Similar Image Removal, the base application running the filter is called `FiftyOne`, a "computer vision model" used for collecting databases, with its recent use being to build clean visual databases for vehicle autopilot AI to use. Using `remove_similar.ipynb` in Jupyter Notebook, a second round of filtering that will remove duplicate, very similar frames of a certain threshold, across the entire dataset, instead of just the sequential frames of mpdecimate. This would be cases when the animation is stretched out during talking scenes where only the mouth moves, standing shots where the camera isn't being panned, etc.
The script has a default threshold of `0.985` value of what is considered a duplicate, but I've noticed that even at this value some frames were considered duplicates and purged that shouldn't have been but that's what manual review is if you need that higher accuracy in a dataset.
The main issue I ran with this was that with my dataset (could be a personal issue), the process would be painfully slow at 1 sample/s read on the duplicate image detection Notebook script. That's one and half hours sorting through a 24 minute episode worth of already filtered frames.
Through some trial and error and ChatGPT QA, I found that switching the model used in the script provided much faster results.
If you want to test your luck, switch out the following in Cell 2:
`model = foz.load_zoo_model("mobilenet-v2-imagenet-torch")`
with
`model = foz.load_zoo_model("alexnet-imagenet-torch") `
I was getting 4.9~5.1 samples/s, or roughly 15 minutes per episode after the adjustment. a 5x improvement of speed.
Other models can be found on:
https://docs.voxel51.com/user_guide/model_zoo/models.html
The recommendation was to stick to "imagenet" models but feel free to explore.

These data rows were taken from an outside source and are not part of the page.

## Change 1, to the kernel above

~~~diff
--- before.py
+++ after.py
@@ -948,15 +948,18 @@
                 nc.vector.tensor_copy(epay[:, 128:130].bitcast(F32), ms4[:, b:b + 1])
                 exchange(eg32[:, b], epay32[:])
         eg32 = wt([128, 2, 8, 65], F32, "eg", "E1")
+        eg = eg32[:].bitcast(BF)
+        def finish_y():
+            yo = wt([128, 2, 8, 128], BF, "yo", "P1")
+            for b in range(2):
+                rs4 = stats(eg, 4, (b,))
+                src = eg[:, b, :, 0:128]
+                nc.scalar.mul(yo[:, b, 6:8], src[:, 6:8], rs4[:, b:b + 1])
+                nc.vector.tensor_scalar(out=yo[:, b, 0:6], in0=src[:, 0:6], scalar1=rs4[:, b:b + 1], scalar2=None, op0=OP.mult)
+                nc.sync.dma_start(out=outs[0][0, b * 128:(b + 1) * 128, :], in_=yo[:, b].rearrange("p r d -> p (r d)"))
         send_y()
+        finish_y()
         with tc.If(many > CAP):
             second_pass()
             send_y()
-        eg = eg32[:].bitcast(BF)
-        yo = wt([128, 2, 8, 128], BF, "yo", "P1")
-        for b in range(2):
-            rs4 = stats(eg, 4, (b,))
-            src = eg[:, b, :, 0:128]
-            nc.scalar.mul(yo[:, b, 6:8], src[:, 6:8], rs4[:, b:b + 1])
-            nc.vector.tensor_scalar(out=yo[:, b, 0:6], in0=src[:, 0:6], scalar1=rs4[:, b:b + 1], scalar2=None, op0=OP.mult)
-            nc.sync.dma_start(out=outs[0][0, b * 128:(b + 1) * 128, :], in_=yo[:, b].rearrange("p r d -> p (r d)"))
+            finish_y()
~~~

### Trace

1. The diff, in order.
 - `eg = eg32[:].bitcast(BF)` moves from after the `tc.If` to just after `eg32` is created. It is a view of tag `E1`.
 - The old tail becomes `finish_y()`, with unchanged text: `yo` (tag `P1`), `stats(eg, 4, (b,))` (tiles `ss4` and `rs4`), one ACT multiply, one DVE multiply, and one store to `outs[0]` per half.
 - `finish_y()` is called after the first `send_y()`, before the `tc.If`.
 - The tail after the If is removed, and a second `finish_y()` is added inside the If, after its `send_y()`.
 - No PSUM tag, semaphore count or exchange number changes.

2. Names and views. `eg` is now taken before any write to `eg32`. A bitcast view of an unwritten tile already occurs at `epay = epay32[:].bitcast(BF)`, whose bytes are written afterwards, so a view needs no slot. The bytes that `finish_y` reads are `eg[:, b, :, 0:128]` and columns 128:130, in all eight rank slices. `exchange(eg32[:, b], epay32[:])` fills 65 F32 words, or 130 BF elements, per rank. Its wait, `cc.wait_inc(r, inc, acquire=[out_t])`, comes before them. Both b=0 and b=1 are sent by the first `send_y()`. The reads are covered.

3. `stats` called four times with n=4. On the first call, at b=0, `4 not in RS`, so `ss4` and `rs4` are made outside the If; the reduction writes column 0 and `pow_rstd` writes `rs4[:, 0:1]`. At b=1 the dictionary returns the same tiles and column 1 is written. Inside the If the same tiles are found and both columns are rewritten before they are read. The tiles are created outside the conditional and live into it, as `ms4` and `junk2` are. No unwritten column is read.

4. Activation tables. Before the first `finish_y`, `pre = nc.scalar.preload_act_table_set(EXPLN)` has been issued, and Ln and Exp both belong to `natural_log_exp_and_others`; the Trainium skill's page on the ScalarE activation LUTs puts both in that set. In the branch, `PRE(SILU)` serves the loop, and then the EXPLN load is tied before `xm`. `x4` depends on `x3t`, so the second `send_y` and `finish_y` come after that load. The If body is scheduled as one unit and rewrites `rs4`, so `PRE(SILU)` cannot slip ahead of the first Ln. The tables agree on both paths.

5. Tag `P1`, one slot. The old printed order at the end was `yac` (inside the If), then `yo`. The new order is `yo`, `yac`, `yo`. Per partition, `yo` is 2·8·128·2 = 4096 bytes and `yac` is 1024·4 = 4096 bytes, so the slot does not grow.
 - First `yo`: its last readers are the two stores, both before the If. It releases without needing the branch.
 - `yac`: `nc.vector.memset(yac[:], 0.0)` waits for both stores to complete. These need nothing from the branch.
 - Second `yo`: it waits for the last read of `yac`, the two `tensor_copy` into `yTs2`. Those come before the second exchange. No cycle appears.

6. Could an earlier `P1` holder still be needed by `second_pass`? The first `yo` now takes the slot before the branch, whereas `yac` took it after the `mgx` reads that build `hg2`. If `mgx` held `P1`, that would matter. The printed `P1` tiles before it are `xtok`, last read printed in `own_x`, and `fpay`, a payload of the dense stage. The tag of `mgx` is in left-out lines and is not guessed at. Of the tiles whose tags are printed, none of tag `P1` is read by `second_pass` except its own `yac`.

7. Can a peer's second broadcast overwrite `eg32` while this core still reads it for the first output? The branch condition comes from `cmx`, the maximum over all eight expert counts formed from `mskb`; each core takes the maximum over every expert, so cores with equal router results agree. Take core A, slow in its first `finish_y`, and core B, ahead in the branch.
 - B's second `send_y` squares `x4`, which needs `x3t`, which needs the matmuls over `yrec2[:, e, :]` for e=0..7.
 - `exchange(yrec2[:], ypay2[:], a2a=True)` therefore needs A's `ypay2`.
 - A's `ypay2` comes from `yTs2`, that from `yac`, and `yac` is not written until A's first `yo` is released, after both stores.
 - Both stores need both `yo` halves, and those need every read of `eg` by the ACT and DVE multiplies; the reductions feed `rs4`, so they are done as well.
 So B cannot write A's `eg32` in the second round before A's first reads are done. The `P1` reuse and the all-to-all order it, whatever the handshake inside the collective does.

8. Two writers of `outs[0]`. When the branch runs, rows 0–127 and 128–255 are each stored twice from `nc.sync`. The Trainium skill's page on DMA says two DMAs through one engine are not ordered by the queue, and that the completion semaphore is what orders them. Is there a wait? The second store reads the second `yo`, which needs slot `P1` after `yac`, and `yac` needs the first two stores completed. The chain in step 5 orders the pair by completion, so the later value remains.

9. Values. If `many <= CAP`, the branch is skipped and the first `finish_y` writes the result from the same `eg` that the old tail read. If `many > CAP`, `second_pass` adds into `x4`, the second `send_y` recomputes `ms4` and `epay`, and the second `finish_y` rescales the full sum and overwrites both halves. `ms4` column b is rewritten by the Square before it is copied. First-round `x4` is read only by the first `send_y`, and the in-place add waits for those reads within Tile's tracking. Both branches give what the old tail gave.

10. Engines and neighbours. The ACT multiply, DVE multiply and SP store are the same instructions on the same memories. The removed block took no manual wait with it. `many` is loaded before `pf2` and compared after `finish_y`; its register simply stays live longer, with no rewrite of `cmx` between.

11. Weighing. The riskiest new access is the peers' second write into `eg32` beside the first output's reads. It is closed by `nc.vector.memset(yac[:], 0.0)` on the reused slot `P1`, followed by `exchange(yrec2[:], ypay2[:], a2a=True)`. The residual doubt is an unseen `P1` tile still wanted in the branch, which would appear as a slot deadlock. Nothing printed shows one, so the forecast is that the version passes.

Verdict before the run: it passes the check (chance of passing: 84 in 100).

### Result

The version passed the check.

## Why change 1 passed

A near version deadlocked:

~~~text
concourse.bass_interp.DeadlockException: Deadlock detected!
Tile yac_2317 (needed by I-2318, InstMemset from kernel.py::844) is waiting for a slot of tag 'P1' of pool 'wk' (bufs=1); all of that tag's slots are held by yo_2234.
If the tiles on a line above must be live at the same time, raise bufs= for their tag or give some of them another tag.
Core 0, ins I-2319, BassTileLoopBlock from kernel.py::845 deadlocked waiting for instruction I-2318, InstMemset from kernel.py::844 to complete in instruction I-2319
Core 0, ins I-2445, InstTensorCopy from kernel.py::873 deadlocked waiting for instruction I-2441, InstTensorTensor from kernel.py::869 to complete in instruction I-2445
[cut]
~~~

The github recommends 2 other alternatives for this task, but I have not checked them out myself.
https://github.com/ryanfwy/image-similarity
https://github.com/ChsHub/SSIM-PIL
I haven't proceeded further than this because I had a bit of an issue installing the face detector until just recently. The github links additional documentation on setting up the face detection as well as other commands by kohya_ss, the same as the SD-Script maker, that would just need to be DeepL'd for us English onlys.
https://github.com/hysts/anime-face-detector
https://note.com/kohya_ss/n/nad3bce9a3622
The Face detection also includes regularization instructions, includeing rotating the face images in proper orientation for training.
Tagging is being done with wd-1-4-vit
Face Detection can be trained on the subjects which I assume is for an automated filtering process and for later dreambooth weight calculations.
From there the rest is a bit of blurr. I admittedly m not as sharp to go through this on my own so I am kind of asking for help but I felt that not providing some sort of primer with fixes before doing so would be rude. And hopefully this would help everyone that's trying to build up Lora or even model datasets.